I am also very grateful that the author sticks to timeline based scripts only (this book will NOT teach you how to make classes and packages, which to me, is a huge bonus, not a detriment).

I have another AS3 book for beginners I began reading a few months ago (the title escapes me at the moment) where the author of this other book has the reader jump straight into using classes and packages in the first few chapters, and I find that approach totally confusing (so I had to put his book aside temporarily).

I much prefer Mr. Chun's approach in this book of teaching script that goes in the timeline only.

I think beginners to intermediate level learners are already confused enough by plain old time line Action Script 3 without forcing them to have to jump an additional hurdle of learning external scripting stuff (OOP, classes, packages).

I think the publisher really ought to market this book as more than just a generic Flash book.

This book does such an outstanding job explaining AS3, I think in future editions of the book, they should rename it to give it some kind of sub heading on the cover indicating it can help beginners or intermediate level types learn Action Script 3.
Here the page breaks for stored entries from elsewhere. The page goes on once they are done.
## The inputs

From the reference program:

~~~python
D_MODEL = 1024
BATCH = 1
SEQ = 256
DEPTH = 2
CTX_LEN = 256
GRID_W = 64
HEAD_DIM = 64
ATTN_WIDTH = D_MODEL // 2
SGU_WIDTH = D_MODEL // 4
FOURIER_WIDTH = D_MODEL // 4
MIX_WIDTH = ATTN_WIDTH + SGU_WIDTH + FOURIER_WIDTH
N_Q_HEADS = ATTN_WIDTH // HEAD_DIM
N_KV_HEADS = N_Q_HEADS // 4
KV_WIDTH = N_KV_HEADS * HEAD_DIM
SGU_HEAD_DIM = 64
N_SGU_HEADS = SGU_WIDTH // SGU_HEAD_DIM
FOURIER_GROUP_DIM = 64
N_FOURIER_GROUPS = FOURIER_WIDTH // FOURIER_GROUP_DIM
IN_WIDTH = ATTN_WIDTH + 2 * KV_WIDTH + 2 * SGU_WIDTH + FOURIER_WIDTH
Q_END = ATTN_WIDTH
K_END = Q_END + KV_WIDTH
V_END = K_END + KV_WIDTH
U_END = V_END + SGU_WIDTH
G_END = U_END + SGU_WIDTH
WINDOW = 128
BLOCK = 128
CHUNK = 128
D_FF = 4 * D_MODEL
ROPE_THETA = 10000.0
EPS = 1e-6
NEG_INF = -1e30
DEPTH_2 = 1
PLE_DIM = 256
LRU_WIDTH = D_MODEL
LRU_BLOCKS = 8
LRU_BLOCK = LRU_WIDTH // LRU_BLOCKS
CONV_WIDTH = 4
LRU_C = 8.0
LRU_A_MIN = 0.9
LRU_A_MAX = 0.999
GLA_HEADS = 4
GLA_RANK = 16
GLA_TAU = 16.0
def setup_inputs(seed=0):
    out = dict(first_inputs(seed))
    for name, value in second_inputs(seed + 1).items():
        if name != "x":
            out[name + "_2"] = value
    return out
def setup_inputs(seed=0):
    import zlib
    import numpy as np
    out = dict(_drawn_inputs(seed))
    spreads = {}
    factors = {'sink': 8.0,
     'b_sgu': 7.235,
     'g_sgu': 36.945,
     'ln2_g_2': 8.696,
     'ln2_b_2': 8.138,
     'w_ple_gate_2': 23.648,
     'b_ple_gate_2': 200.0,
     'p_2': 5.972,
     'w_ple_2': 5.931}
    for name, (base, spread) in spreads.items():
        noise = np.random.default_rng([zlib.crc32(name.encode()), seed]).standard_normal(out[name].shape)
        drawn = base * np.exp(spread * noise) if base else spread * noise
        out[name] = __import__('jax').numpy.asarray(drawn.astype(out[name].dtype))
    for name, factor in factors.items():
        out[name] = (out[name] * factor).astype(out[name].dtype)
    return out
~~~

As it stands now, unless I had used Amazon's "search inside this book" feature on this book, I would have thought, just based on the cover only, that it's one of those basic introductory Flash books that only discusses the usual stuff, (such as how to use the paint bucket tool), and so I would've missed out on a great Action Script book.

If you are a beginner who finds Action Script totally confusing, I'm not saying this book and this one alone will do the trick. You may still need to supplement it with a few free online tutorials, or one or two other books.

However, take it from someone who has been intimidated by Action Script for years, and who has read many books about Action Script: this is one of the best books out there on the subject for anyone beginner to intermediate.
It Is What It Is... 30 Jan 2010
By N. Malara - Published on Amazon.com
Format:Paperback|Amazon Verified Purchase
This is a good guide book for those who are ready to move into intermediate/expert level Flash skills. Its very brief, dry and straight forward. It isn't meant to be read as a fun way to learn. It's just one of those quick guide books for picking up skills in hurry. There's nothing fancy about it. It will probably be handy to have around for future reference I'm sure. Its a relatively thin book considering everything it covers. Its size is less intimidating than other books on this subject which makes it read a little easier and quicker. You'll be doing advanced design and programming right away with this whether you understand what you're doing or not. The Actionscript aspect of it feels a little too brief coming from someone without previous programming experience, but this did not surprise me. It introduces many basic programming functions a person needs to know but doesn't always go into depth on how it works or why. If understanding Actionscript 3.0 in depth is what you're after, I'd consider ActionScript 3.0: Visual QuickStart Guide. Stick with this with this book if you want to get a good, broad understanding of the general intermediate/expert aspects of Flash quickly and efficiently. For what it is, I think it's written better than most. It gets the job done but its not much fun.